血圧が上がったり、「心」による精神のコントロールができず、

イライラしやすい、精神不安、取り越し苦労をする、抑うつ、不眠というような症状がでるおそれがあります。

釣藤鈎のほか、石膏(セッコウ)は冷やす、麦門冬(バクモンドウ)は潤すことで熱を鎮静します。

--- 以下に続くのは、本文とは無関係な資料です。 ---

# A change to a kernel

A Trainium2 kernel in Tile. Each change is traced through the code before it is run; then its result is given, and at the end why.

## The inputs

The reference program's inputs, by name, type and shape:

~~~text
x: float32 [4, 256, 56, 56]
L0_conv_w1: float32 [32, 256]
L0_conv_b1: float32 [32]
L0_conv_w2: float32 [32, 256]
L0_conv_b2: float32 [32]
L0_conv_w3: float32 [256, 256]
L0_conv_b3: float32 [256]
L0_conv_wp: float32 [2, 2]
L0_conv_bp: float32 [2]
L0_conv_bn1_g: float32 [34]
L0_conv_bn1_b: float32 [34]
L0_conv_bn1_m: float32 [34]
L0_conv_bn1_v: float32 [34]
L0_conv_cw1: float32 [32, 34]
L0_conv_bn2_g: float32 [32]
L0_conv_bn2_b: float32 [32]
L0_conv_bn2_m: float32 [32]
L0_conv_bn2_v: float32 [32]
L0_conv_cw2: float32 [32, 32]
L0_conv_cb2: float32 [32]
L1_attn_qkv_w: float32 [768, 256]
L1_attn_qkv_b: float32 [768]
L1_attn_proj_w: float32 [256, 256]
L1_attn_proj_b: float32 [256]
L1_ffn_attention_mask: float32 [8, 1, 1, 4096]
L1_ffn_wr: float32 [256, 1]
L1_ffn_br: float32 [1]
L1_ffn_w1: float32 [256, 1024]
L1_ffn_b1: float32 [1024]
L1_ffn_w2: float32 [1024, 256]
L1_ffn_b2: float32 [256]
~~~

肝で発生した熱気が上昇する様子を「内風ないふう」という風が起こると表現します。

風は頭を揺らして、ふらつき・めまいを起こします。

防風(ボウフウ)や菊花(キクカ)は、鎮痛効果だけでなく、この風を妨げると考えられています。

菊花は、目の充血や、目の痛みにも効果があります。

半夏・茯苓・陳皮・甘草・生姜・人参

この構成は二陳湯にちんとう+人参です。

(白朮と大棗を足せば六君子湯りっくんしとうです。)

「二陳湯」は、痰湿たんしつに対する基本処方。

釣藤散の中には、「二陳湯」の要素が含まれます。

胃腸のはたらきがもともと悪い、または、ストレスが胃に影響して、消化吸収機能が低下した場合、

胃に痰飲たんいんが停滞しやすい状況にあります。

この痰飲の存在のため、

上昇する熱気(内風)が、滞った水から発生する「痰湿」をからめて頭部に上がってきます。

「釣藤散」はこういう状況を想定しています。

よって、単なるキリキリした頭痛ではなくて、
のぼせあがるような気の上衝があり、
さらに「湿」による慢性的な、めまい、耳鳴り、首筋や肩のこり、頭重感をともなうような場合に適する漢方薬となります。

注意点

  • 朝方に頭痛するもの(起きた時にはすでに頭が痛いもの)に使う漢方薬、と説明されることがありますが、必ずしもそこにこだわる必要はありません。
  • 市販薬などでは、頭痛薬のように販売されていることがあります。「漢方ズッキノン」とか。しかし、鎮痛剤のような即効性はあまり期待できません。効果を感じるまで、数週間くらい要することもあります。
  • 味は、苦みと渋みと芳香があって、ちょっと飲みづらいかもしれません。のぼせや口渇のひどいときには、お湯ではなく冷服で構いません。
  • 胃腸が弱い人の頭重感では、半夏白朮天麻湯はんげびゃくじゅつてんまとうなども検討してください。
  • 煎じ薬で作る場合、釣藤鈎(や菊花)は長時間(20分以上)煎じると効果が減弱してしまう可能性があるため、煎じ方には注意が必要です。

出典

『普済本事方』巻二 頭痛頭暈諸方(12世紀)

肝厥頭暈を治し、頭目を清す。

⇒肝に原因がある(ストレスや神経症から)上衝する頭痛やめまいの治療に用い、頭や目をスッキリさせます。